First, Lev Grossman wrote a piece, “Good Books Don’t Have to Be Hard” for the Wall Street Journal. His subtitle: “A novelist on the pleasure of reading stories that don’t bore; rising up from the supermarket racks.” He says point-blank that the desire for plot, for a good story, “is a dirty secret we all share. ” The modernists pushed plot out of the limelight, but things are changing.

Plot is coming out of the closet:  “If there’s a key to what the 21st-century novel is going to look like,” Grossman claims, “this is it: the ongoing exoneration and rehabilitation of plot.” As proof of the renewed interest in plot, Grossman points out that “millions of adults are cheating on the literary novel with the young-adult novel, where the unblushing embrace of storytelling is allowed, even encouraged.”

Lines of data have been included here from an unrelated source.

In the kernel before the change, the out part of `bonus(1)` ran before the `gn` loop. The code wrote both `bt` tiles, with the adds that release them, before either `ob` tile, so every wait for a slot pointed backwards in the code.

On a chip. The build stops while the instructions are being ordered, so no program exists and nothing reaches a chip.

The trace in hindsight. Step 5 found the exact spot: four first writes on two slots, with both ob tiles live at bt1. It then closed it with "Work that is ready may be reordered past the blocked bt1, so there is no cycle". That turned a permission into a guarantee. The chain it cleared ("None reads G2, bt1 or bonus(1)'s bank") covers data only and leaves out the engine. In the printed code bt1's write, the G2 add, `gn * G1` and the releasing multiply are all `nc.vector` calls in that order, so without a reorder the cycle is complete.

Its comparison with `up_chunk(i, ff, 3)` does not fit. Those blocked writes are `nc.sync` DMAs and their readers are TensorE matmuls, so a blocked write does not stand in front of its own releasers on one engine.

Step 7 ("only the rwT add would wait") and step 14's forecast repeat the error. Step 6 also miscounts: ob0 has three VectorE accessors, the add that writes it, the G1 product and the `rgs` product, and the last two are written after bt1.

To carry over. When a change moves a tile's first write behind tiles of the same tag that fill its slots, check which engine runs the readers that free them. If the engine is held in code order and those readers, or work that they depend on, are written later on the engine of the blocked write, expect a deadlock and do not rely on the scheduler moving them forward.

In an amazing and beautiful essay in The Atlantic, Tim O’Brien writes a defense of the imagination in fiction, countering the obsession with verisimilitude that has shaped writing workshops and the products that come out of them. Navel-gazing reality is not the stuff of stories, O’Brien claims convincingly. “Above all, a well-imagined story is organized around extraordinary human behaviors and unexpected and startling events,” he writes, “which help illuminate the commonplace and the ordinary.”

Alexander Chee, a remarkable up-and-coming novelist (read what Junot Diaz and Annie Dillard and others have to say about him; don’t take it from me), takes up Grossman’s article and the whole issue from a teaching perspective in his blog Koreanish. He makes a distinction between pain and plot and urges students of writing to stop segregating techniques for developing character and such from “telling the story:

So the advice is, don’t be afraid to have a plot, and to tell a story. Too many writing students are trying to become masters of style and not masters of story, and they do so to their detriment. They have all these beautiful beautiful sentences and we don’t really know what they’re doing with them. Be sure to tell a story.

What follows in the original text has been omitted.